- Born: 1983 (age 42–43) Ashqout, Keserwan-Jbeil Governorate, Lebanon
- Education: Cooper Union, University of California, San Diego
- Occupation: Visual artist

= Rayyane Tabet =

Lebanese visual artist

Rayyane Tabet (born 1983) is a Lebanese visual artist, known for his sculpture. He has lived and worked in both Beirut and San Francisco.

== Early life and education ==
Rayyane Tabet was born in 1983 in Ashqout, Lebanon. He has training as an artist and as an architect, and has a Bachelor of Architecture degree (2008) from Cooper Union, and a MFA degree (2012) from the University of California, San Diego.

== Career ==
Tabet is a visual artist, known for his sculpture. Much of Tabet's work is based on research and mostly about socio-political history, informed by architecture.

The Five Distant Memories series was work from 2006 until 2016, about the transformation of Tabet's early childhood memories in relationship to objects, and situations. His first solo exhibition in Italy was La Mano De Dios (2016) at the Marino Marini Museum, which included work from his Five Distant Memories series.

In 2019, the exhibition Rayyane Tabet / Alien Property opened at the Metropolitan Museum of Art and displayed the museum's orthostat reliefs and Tabet's graphite transfers, Orthostates, in tandem with his family heirlooms. The exhibition explores the task of locating and tracing provenance, particularly through reference to the Alien Property Act and the objects purchased at auction by the museum after they had been seized by the Office of Alien Property Custodian. It conveys the fragmentation and division as Tell Halaf sat at the center of political governance and conflict. It also addresses the role of an encyclopedic museum in conversation and collaboration with the past, and its voices.

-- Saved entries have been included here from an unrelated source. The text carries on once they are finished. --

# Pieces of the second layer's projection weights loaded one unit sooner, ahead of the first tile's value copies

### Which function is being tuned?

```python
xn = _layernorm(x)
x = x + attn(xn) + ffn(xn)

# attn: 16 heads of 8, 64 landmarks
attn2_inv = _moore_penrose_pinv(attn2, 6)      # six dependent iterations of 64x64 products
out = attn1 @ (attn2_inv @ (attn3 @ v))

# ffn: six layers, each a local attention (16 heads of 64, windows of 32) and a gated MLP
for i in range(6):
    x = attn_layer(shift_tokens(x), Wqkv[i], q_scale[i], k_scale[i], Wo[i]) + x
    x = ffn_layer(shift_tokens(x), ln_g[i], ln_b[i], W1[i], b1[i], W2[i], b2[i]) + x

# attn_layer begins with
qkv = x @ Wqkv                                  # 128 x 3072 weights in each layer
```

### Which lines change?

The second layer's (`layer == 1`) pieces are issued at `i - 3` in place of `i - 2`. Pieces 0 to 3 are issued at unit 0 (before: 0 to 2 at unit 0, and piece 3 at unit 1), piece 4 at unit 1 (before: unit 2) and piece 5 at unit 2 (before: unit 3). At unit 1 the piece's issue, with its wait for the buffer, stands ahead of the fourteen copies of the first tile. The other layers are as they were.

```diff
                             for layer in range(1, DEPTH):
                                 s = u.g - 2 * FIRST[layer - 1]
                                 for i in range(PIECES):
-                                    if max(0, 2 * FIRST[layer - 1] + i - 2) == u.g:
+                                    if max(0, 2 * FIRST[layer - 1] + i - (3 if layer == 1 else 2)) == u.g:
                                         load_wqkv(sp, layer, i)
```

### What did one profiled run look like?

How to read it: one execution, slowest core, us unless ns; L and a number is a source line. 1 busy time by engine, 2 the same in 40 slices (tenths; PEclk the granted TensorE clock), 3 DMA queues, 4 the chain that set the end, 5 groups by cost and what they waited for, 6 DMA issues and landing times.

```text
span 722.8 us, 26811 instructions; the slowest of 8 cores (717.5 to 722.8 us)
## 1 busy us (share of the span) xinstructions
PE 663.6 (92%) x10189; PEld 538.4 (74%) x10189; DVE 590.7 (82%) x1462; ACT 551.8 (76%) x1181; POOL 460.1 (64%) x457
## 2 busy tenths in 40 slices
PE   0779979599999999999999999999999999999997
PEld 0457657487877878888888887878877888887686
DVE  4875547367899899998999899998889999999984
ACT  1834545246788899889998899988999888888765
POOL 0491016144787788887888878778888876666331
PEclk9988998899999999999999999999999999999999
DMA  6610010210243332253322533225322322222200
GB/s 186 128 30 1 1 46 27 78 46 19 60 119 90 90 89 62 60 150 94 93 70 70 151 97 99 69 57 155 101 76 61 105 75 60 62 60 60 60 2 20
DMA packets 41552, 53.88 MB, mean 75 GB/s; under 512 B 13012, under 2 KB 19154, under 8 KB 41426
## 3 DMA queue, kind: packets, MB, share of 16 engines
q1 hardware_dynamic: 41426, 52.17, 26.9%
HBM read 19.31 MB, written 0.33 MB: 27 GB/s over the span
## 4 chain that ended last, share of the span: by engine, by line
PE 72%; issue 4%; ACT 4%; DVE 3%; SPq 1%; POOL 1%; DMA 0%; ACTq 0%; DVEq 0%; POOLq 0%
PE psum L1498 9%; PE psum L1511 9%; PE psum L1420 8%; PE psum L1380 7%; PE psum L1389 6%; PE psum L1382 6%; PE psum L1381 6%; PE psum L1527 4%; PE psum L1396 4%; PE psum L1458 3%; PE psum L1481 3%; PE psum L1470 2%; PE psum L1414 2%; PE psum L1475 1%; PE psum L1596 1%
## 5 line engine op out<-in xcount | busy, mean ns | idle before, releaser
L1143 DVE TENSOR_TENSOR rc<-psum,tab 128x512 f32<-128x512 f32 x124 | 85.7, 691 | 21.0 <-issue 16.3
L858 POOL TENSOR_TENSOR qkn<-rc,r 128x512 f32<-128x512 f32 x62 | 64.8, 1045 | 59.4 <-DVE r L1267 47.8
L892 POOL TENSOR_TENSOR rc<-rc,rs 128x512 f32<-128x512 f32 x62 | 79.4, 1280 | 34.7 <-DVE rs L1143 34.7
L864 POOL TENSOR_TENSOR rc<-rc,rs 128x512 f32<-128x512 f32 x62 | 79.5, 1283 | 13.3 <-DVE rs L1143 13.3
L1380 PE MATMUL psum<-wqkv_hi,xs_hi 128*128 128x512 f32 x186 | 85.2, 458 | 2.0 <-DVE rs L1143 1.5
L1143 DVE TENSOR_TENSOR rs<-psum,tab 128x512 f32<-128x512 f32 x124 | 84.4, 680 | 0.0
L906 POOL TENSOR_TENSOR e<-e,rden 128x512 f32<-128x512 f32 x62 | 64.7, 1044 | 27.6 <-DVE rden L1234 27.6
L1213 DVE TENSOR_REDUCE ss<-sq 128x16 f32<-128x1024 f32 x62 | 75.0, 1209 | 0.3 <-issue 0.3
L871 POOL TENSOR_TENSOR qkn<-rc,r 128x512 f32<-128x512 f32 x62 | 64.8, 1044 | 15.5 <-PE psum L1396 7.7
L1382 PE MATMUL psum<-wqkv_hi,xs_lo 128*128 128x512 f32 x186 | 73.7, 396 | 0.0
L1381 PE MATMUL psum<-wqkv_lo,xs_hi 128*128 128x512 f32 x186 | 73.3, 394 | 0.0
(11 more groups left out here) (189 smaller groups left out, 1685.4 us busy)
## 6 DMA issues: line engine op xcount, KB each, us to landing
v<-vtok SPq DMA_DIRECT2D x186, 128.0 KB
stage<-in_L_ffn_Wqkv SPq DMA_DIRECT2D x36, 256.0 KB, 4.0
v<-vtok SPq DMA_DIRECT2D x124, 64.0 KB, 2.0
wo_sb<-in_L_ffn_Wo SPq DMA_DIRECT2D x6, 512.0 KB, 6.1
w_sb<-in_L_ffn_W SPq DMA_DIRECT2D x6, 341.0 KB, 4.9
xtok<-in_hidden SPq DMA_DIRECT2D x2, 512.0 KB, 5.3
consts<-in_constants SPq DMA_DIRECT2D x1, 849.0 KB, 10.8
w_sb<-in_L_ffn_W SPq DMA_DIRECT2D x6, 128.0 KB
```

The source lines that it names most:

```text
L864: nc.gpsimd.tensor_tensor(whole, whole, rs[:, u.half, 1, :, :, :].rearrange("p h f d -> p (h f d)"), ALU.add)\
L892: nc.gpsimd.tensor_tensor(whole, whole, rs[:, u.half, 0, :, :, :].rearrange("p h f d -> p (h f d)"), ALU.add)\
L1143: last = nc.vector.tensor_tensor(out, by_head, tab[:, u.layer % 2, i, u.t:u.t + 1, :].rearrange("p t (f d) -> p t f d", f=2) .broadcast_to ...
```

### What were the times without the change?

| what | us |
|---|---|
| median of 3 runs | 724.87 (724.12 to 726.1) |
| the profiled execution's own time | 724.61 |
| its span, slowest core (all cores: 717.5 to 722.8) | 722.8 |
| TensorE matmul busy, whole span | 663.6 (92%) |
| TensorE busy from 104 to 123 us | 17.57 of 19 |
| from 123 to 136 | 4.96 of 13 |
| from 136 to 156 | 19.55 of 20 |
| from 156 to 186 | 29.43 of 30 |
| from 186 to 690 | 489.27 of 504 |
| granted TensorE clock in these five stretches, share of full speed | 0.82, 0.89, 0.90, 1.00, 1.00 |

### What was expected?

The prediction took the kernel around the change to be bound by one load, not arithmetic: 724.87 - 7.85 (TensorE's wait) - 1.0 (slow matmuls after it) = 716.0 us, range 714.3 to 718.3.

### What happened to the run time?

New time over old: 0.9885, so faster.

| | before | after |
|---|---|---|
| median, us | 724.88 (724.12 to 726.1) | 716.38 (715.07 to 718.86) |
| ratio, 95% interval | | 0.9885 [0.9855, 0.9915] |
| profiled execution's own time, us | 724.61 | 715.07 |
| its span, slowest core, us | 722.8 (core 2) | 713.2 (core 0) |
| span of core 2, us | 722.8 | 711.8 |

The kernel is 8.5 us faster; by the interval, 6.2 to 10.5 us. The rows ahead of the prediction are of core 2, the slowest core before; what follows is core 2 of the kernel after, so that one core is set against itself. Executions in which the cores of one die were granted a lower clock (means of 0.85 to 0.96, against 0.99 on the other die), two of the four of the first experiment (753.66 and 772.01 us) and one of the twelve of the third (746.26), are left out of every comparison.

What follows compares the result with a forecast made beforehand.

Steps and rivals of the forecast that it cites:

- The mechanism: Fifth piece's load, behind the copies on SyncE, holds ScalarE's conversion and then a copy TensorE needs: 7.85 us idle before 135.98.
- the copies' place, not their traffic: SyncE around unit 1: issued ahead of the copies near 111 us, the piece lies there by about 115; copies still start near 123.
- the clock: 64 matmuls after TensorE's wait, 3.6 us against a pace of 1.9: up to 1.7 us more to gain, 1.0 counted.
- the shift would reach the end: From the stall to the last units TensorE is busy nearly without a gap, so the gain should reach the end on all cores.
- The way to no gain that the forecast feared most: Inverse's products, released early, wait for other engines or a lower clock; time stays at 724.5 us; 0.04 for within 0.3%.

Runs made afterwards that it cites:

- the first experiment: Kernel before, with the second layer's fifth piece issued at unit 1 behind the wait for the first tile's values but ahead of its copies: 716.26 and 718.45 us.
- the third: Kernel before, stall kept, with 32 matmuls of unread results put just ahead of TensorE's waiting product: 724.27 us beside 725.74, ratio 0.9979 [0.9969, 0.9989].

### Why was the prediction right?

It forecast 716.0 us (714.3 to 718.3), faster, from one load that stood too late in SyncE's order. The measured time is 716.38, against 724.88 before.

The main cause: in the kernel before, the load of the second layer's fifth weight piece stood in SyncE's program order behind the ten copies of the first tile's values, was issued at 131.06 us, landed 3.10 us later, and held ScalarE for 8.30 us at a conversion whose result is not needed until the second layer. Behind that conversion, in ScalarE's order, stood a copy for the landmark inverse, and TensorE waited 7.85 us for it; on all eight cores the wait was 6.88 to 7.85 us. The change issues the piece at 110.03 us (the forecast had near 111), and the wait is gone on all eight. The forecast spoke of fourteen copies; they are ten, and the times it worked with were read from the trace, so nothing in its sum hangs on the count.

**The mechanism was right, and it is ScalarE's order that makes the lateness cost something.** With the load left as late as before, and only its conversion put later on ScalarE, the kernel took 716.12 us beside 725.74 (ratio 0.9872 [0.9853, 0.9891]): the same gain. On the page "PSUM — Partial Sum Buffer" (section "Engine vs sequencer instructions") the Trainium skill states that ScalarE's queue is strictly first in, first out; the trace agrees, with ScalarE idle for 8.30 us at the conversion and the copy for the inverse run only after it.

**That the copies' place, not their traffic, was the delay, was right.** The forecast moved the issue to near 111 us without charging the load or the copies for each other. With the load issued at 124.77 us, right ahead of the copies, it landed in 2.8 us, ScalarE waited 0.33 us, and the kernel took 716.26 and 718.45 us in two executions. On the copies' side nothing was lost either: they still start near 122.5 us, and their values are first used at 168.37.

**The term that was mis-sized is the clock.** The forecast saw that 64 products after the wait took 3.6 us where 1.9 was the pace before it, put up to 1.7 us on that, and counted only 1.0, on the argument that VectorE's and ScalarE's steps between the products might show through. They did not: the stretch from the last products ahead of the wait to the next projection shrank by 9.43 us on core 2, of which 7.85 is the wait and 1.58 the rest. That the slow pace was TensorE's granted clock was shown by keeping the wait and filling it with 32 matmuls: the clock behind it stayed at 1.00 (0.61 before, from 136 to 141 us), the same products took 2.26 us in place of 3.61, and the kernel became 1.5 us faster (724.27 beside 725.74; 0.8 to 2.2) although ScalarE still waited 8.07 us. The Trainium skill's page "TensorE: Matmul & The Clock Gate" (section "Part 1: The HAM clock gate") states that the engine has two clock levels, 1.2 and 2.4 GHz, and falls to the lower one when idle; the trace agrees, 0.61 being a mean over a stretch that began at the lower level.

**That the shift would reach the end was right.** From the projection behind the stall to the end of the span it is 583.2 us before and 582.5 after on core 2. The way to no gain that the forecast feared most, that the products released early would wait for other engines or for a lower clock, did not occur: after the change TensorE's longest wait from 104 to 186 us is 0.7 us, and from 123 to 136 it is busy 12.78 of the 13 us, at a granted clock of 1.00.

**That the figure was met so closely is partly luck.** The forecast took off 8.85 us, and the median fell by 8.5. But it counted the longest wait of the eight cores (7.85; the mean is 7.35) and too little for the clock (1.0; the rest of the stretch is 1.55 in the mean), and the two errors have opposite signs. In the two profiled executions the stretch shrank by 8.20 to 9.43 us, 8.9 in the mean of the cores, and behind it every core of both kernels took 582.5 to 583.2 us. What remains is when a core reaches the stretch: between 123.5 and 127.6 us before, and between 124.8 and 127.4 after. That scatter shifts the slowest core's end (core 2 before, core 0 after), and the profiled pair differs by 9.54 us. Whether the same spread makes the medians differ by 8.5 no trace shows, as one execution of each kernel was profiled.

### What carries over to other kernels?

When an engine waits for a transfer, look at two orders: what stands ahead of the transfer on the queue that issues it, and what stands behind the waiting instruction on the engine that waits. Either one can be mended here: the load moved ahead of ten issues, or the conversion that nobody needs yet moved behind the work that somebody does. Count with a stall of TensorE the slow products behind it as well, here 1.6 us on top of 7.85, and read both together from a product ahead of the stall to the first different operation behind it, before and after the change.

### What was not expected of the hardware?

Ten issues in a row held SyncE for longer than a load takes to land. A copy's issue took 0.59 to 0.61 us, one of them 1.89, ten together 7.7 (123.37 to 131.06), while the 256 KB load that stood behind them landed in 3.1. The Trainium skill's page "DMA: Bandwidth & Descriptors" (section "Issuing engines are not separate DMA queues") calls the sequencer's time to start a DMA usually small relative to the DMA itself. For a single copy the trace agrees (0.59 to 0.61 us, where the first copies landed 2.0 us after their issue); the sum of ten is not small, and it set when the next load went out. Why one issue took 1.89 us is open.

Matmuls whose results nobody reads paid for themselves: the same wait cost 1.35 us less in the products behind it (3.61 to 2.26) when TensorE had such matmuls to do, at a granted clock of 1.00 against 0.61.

Tabet was selected to participate in the 2022 Whitney Biennial titled "Quiet as It's Kept" curated by Adrienne Edwards and David Breslin.

Tabet has been awarded the Emerging Artist Award of the Sharjah Biennial (2011); the Jury Prize of the Future Generation Art Prize (2012); and the Abraaj Group Art Prize (2013). His work can be found in public museum collections including at the Metropolitan Museum of Art.

== Exhibitions ==

- 2024	A Model, MUDAM, Luxembourg
- 2023	A Model: Prelude, MUDAM, Luxembourg City, Luxembourg
- 2023 Arabesque, Sfeir-Semler Downtown, Beirut, Lebanon
- 2023 The Return, Sfeir-Semler Karantina, Beirut, Lebanon
- 2022 Kunstenfestivaldesarts – 27th Edition, Various locations in Brussels, Belgium
- 2021 Rayyane Tabet: Arabesque, Sfeir-Semler Gallery, Hamburg, Germany
- 2020	A sun yellow with anger, Sfeir-Semler Gallery, Hamburg, Germany
- 2018 FRAGMENTS, Sfeir-Semler Karantina, Beirut, Lebanon
- 2015	ONLY GODS NEVER DIE, Sfeir-Semler Gallery, Hamburg, Germany
- 2013	The Shortest Distance Between Two Points, Sfeir-Semler Gallery, Beirut, Lebanon
- 2006	Moving Homes, Sfeir-Semler Gallery, Beirut, Lebanon

== Awards and residencies ==
- 2016	DAAD Artists in Residency Program, Berlin, Germany
- 2013	Abraaj Group Art Prize, Dubai, UAE
- 2012	Future Generation Art Prize Jury Award, Ukraine
- 2011	Sharjah Biennial 10 Artist Prize, Sharjah, UAE

== Publications ==
In 2018, Tabet published FRAGMENTS/BRUCHSTÜCKE, published by Kunstverein, Hamburg, DAAD Artists-in-Berlin Program & KAPH Books.